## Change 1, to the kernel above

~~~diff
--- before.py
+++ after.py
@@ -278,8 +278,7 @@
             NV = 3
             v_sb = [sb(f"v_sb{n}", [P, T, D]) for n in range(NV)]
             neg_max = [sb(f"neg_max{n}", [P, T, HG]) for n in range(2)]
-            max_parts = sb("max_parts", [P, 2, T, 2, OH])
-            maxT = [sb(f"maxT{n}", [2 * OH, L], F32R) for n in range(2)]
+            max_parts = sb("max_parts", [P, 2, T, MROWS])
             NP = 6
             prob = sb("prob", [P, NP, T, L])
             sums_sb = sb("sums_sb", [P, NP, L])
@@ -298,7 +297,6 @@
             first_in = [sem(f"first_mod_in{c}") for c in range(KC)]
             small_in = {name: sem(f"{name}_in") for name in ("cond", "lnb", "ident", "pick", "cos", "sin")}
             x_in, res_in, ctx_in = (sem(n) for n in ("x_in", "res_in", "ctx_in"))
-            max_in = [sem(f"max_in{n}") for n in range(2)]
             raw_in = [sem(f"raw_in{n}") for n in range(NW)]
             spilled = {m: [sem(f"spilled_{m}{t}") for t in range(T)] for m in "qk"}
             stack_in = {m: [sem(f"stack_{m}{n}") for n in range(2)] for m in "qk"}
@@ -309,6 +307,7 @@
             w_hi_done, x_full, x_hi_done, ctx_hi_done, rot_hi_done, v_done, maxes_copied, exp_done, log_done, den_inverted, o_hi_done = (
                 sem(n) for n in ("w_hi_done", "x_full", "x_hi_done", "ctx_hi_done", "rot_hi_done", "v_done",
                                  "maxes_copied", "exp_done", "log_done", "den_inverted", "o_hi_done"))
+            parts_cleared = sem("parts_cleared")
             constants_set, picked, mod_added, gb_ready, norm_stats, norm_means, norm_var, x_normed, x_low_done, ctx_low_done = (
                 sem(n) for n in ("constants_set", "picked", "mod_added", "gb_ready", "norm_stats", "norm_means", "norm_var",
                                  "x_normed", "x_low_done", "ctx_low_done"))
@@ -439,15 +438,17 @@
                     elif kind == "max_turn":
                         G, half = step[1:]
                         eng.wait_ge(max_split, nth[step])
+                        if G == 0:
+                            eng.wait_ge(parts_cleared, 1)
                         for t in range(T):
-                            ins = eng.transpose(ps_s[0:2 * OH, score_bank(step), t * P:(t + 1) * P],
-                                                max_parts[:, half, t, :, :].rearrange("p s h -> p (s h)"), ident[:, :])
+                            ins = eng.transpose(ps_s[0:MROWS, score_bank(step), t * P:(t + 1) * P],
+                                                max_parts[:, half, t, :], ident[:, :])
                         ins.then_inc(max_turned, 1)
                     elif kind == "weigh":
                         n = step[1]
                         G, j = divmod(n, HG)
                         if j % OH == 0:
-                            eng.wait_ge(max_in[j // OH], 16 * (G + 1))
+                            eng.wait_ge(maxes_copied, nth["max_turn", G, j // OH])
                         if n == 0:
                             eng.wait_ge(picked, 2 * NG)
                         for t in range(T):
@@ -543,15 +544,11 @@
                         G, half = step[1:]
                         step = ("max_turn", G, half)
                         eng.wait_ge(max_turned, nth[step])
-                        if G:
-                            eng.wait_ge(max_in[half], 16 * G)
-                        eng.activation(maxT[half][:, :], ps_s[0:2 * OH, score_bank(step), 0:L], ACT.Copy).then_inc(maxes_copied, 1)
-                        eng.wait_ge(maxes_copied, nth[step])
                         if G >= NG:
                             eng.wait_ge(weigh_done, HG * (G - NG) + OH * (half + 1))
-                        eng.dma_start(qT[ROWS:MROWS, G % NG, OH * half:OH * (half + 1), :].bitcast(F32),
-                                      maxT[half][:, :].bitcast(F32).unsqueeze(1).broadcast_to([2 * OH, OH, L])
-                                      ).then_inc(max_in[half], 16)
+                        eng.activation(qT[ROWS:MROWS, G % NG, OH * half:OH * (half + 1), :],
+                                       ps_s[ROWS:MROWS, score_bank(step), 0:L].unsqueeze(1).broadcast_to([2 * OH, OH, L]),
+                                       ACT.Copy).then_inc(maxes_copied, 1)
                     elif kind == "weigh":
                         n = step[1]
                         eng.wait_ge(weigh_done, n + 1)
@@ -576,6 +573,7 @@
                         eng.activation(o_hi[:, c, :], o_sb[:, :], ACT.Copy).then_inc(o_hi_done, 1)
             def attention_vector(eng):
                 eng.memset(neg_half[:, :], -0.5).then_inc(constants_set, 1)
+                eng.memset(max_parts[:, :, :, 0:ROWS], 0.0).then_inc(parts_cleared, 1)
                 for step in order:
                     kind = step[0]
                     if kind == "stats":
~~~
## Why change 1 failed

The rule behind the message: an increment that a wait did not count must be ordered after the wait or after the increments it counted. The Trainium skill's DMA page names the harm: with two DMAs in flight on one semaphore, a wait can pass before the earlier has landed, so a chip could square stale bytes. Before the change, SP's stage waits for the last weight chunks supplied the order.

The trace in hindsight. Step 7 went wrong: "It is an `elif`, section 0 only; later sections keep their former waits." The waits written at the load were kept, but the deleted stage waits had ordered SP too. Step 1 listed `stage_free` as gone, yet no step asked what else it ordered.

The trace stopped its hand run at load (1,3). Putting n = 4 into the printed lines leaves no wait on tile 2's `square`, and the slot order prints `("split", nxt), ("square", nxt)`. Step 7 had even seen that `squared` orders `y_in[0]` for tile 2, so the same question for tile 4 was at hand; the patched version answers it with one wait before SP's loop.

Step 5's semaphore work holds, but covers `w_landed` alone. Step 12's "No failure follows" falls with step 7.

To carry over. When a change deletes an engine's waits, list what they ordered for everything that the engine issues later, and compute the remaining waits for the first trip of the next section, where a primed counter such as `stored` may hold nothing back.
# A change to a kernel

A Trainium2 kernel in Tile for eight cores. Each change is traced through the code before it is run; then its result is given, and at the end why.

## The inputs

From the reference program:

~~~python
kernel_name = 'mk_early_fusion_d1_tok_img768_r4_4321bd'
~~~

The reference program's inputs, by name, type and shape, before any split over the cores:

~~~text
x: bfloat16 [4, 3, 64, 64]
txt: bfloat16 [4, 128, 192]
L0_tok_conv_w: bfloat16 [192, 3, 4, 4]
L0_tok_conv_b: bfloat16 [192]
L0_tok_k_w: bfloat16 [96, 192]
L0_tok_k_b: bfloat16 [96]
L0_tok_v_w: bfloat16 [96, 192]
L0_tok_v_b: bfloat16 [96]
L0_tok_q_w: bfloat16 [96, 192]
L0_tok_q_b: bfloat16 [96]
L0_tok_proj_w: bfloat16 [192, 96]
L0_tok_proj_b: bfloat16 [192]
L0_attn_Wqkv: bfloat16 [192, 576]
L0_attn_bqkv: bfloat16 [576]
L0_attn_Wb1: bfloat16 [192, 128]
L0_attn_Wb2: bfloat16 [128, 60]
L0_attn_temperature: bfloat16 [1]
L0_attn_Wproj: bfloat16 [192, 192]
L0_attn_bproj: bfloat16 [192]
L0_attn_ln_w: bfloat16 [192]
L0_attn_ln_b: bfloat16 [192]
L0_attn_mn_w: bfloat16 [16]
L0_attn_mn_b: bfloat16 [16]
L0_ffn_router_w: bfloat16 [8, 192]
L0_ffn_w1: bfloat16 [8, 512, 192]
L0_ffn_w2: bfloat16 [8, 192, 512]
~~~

-=-=-

■ Work task
All of the data is to be written out again, word for word.

■ Finished task
## Change 1, to the kernel above

~~~diff
--- before.py
+++ after.py
@@ -278,8 +278,7 @@
             NV = 3
             v_sb = [sb(f"v_sb{n}", [P, T, D]) for n in range(NV)]
             neg_max = [sb(f"neg_max{n}", [P, T, HG]) for n in range(2)]
-            max_parts = sb("max_parts", [P, 2, T, 2, OH])
-            maxT = [sb(f"maxT{n}", [2 * OH, L], F32R) for n in range(2)]
+            max_parts = sb("max_parts", [P, 2, T, MROWS])
             NP = 6
             prob = sb("prob", [P, NP, T, L])
             sums_sb = sb("sums_sb", [P, NP, L])
@@ -298,7 +297,6 @@
             first_in = [sem(f"first_mod_in{c}") for c in range(KC)]
             small_in = {name: sem(f"{name}_in") for name in ("cond", "lnb", "ident", "pick", "cos", "sin")}
             x_in, res_in, ctx_in = (sem(n) for n in ("x_in", "res_in", "ctx_in"))
-            max_in = [sem(f"max_in{n}") for n in range(2)]
             raw_in = [sem(f"raw_in{n}") for n in range(NW)]
             spilled = {m: [sem(f"spilled_{m}{t}") for t in range(T)] for m in "qk"}
             stack_in = {m: [sem(f"stack_{m}{n}") for n in range(2)] for m in "qk"}
@@ -309,6 +307,7 @@
             w_hi_done, x_full, x_hi_done, ctx_hi_done, rot_hi_done, v_done, maxes_copied, exp_done, log_done, den_inverted, o_hi_done = (
                 sem(n) for n in ("w_hi_done", "x_full", "x_hi_done", "ctx_hi_done", "rot_hi_done", "v_done",
                                  "maxes_copied", "exp_done", "log_done", "den_inverted", "o_hi_done"))
+            parts_cleared = sem("parts_cleared")
             constants_set, picked, mod_added, gb_ready, norm_stats, norm_means, norm_var, x_normed, x_low_done, ctx_low_done = (
                 sem(n) for n in ("constants_set", "picked", "mod_added", "gb_ready", "norm_stats", "norm_means", "norm_var",
                                  "x_normed", "x_low_done", "ctx_low_done"))
@@ -439,15 +438,17 @@
                     elif kind == "max_turn":
                         G, half = step[1:]
                         eng.wait_ge(max_split, nth[step])
+                        if G == 0:
+                            eng.wait_ge(parts_cleared, 1)
                         for t in range(T):
-                            ins = eng.transpose(ps_s[0:2 * OH, score_bank(step), t * P:(t + 1) * P],
-                                                max_parts[:, half, t, :, :].rearrange("p s h -> p (s h)"), ident[:, :])
+                            ins = eng.transpose(ps_s[0:MROWS, score_bank(step), t * P:(t + 1) * P],
+                                                max_parts[:, half, t, :], ident[:, :])
                         ins.then_inc(max_turned, 1)
                     elif kind == "weigh":
                         n = step[1]
                         G, j = divmod(n, HG)
                         if j % OH == 0:
-                            eng.wait_ge(max_in[j // OH], 16 * (G + 1))
+                            eng.wait_ge(maxes_copied, nth["max_turn", G, j // OH])
                         if n == 0:
                             eng.wait_ge(picked, 2 * NG)
                         for t in range(T):
@@ -543,15 +544,11 @@
                         G, half = step[1:]
                         step = ("max_turn", G, half)
                         eng.wait_ge(max_turned, nth[step])
-                        if G:
-                            eng.wait_ge(max_in[half], 16 * G)
-                        eng.activation(maxT[half][:, :], ps_s[0:2 * OH, score_bank(step), 0:L], ACT.Copy).then_inc(maxes_copied, 1)
-                        eng.wait_ge(maxes_copied, nth[step])
                         if G >= NG:
                             eng.wait_ge(weigh_done, HG * (G - NG) + OH * (half + 1))
-                        eng.dma_start(qT[ROWS:MROWS, G % NG, OH * half:OH * (half + 1), :].bitcast(F32),
-                                      maxT[half][:, :].bitcast(F32).unsqueeze(1).broadcast_to([2 * OH, OH, L])
-                                      ).then_inc(max_in[half], 16)
+                        eng.activation(qT[ROWS:MROWS, G % NG, OH * half:OH * (half + 1), :],
+                                       ps_s[ROWS:MROWS, score_bank(step), 0:L].unsqueeze(1).broadcast_to([2 * OH, OH, L]),
+                                       ACT.Copy).then_inc(maxes_copied, 1)
                     elif kind == "weigh":
                         n = step[1]
                         eng.wait_ge(weigh_done, n + 1)
@@ -576,6 +573,7 @@
                         eng.activation(o_hi[:, c, :], o_sb[:, :], ACT.Copy).then_inc(o_hi_done, 1)
             def attention_vector(eng):
                 eng.memset(neg_half[:, :], -0.5).then_inc(constants_set, 1)
+                eng.memset(max_parts[:, :, :, 0:ROWS], 0.0).then_inc(parts_cleared, 1)
                 for step in order:
                     kind = step[0]
                     if kind == "stats":
~~~
## Why change 1 failed

The rule behind the message: an increment that a wait did not count must be ordered after the wait or after the increments it counted. The Trainium skill's DMA page names the harm: with two DMAs in flight on one semaphore, a wait can pass before the earlier has landed, so a chip could square stale bytes. Before the change, SP's stage waits for the last weight chunks supplied the order.

The trace in hindsight. Step 7 went wrong: "It is an `elif`, section 0 only; later sections keep their former waits." The waits written at the load were kept, but the deleted stage waits had ordered SP too. Step 1 listed `stage_free` as gone, yet no step asked what else it ordered.

The trace stopped its hand run at load (1,3). Putting n = 4 into the printed lines leaves no wait on tile 2's `square`, and the slot order prints `("split", nxt), ("square", nxt)`. Step 7 had even seen that `squared` orders `y_in[0]` for tile 2, so the same question for tile 4 was at hand; the patched version answers it with one wait before SP's loop.

Step 5's semaphore work holds, but covers `w_landed` alone. Step 12's "No failure follows" falls with step 7.

To carry over. When a change deletes an engine's waits, list what they ordered for everything that the engine issues later, and compute the remaining waits for the first trip of the next section, where a primed counter such as `stored` may hold nothing back.
# A change to a kernel

A Trainium2 kernel in Tile for eight cores. Each change is traced through the code before it is run; then its result is given, and at the end why.

## The inputs

From the reference program:

~~~python
kernel_name = 'mk_early_fusion_d1_tok_img768_r4_4321bd'
~~~

The reference program's inputs, by name, type and shape, before any split over the cores:

~~~text
x: bfloat16 [4, 3, 64, 64]
txt: bfloat16 [4, 128, 192]
L0_tok_conv_w: bfloat16 [192, 3, 4, 4]
L0_tok_conv_b: bfloat16 [192]
L0_tok_k_w: bfloat16 [96, 192]
L0_tok_k_b: bfloat16 [96]
L0_tok_v_w: bfloat16 [96, 192]
L0_tok_v_b: bfloat16 [96]
L0_tok_q_w: bfloat16 [96, 192]
L0_tok_q_b: bfloat16 [96]
L0_tok_proj_w: bfloat16 [192, 96]
L0_tok_proj_b: bfloat16 [192]
L0_attn_Wqkv: bfloat16 [192, 576]
L0_attn_bqkv: bfloat16 [576]
L0_attn_Wb1: bfloat16 [192, 128]
L0_attn_Wb2: bfloat16 [128, 60]
L0_attn_temperature: bfloat16 [1]
L0_attn_Wproj: bfloat16 [192, 192]
L0_attn_bproj: bfloat16 [192]
L0_attn_ln_w: bfloat16 [192]
L0_attn_ln_b: bfloat16 [192]
L0_attn_mn_w: bfloat16 [16]
L0_attn_mn_b: bfloat16 [16]
L0_ffn_router_w: bfloat16 [8, 192]
L0_ffn_w1: bfloat16 [8, 512, 192]
L0_ffn_w2: bfloat16 [8, 192, 512]
~~~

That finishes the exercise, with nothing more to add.